Journal of Neuroscience, Vol 4, 611-626, Copyright © 1984 by Society for Neuroscience
Serotonin-induced protein phosphorylation in a lobster neuromuscular preparation
MF Goy, TL Schwarz and EA Kravitz
Three substances believed to be neurohormones in the lobster-- serotonin,
octopamine, and proctolin--can modulate the physiology of the dactyl opener
muscle of the lobster walking leg. All three act directly on muscle fibers
to cause long-lasting contractures. In addition, serotonin enhances the
release of transmitter from the excitatory and inhibitory axons that
innervate the muscle. We now report that serotonin, applied to intact
nerve-muscle preparations, increases the phosphorylation of a soluble
29,000-dalton protein by as much as 20-fold.
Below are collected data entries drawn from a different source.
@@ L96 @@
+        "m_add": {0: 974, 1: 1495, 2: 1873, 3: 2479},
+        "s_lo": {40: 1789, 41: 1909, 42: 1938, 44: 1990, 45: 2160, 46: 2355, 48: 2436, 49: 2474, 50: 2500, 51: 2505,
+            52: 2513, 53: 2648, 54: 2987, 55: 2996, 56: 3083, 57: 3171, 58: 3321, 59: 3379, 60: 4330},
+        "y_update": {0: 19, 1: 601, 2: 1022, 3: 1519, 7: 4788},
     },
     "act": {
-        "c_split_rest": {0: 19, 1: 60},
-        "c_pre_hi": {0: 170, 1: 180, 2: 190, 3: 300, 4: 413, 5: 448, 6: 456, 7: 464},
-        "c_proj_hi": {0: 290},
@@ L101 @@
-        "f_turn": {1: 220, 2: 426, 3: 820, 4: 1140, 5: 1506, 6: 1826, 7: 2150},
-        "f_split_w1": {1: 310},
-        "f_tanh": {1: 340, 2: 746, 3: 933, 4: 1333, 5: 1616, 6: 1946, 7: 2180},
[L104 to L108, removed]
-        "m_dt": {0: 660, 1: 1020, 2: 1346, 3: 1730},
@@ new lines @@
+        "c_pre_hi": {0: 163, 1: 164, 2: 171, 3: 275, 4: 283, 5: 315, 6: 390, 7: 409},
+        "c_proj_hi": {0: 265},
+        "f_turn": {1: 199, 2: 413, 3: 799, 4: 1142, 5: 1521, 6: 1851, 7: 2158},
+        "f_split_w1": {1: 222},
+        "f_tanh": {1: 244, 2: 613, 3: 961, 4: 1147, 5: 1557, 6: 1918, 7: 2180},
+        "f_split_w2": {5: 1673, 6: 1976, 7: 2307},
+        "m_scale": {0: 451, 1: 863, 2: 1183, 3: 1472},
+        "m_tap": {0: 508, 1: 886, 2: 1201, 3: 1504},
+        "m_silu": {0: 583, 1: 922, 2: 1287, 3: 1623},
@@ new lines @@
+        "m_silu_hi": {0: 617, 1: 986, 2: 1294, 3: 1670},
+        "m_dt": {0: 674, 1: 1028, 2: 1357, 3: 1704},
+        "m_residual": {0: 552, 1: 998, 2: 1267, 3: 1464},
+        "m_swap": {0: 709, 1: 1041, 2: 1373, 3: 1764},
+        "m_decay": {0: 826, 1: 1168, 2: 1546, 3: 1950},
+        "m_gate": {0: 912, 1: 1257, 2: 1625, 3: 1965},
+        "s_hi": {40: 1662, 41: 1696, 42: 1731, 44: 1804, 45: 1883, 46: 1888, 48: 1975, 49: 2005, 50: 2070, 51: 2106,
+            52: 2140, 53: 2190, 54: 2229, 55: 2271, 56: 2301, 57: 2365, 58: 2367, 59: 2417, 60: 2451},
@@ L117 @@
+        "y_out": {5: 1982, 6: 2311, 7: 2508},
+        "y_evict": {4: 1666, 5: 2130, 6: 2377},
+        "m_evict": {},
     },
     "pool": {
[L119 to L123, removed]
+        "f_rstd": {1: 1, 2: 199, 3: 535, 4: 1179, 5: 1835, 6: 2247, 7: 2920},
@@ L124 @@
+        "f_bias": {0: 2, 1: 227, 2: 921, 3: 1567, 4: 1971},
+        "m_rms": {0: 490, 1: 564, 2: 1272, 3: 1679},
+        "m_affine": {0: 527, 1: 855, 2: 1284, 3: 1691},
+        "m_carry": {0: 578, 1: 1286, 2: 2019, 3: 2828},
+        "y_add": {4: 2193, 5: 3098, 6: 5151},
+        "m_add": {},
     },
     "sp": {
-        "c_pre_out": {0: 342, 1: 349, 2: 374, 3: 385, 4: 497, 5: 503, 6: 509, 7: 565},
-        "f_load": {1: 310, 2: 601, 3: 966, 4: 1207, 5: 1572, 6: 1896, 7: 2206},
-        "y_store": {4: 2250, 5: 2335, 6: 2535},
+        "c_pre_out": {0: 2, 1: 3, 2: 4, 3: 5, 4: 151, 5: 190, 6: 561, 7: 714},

In two respects the
phosphorylation parallels the physiological effects of serotonin: both have
a slow time course, and both are caused by low concentrations of serotonin
(thresholds of approximately 10(-8) M). The 29,000-dalton protein is
present in many lobster tissues, including thoracic ganglia, gills, and
several different muscles. This suggests that the phosphorylation
participates in some aspect of metabolism common to many types of cells,
rather than in an activity unique to nerve or muscle. The function of the
phosphorylated protein remains unknown. Several lines of evidence suggest
that the phosphorylation is mediated by a cyclic nucleotide, probably
cyclic AMP. (1) Adding cyclic AMP or cyclic GMP to nerve- muscle
homogenates leads to the phosphorylation. (2) Adding 8-Br-cyclic AMP or
8-Br-cyclic GMP to intact preparations leads to the phosphorylation. (3) In
intact tissue, forskolin, an adenylate cyclase activator, and
isobutylmethylxanthine, a phosphodiesterase inhibitor, increase cyclic AMP
and cyclic GMP and also cause the phosphorylation. (4) Serotonin increases
cyclic AMP in intact preparations. (5) RMI 12,330A, which blocks the
serotonin-induced cyclic AMP increase, also blocks the phosphorylation. (6)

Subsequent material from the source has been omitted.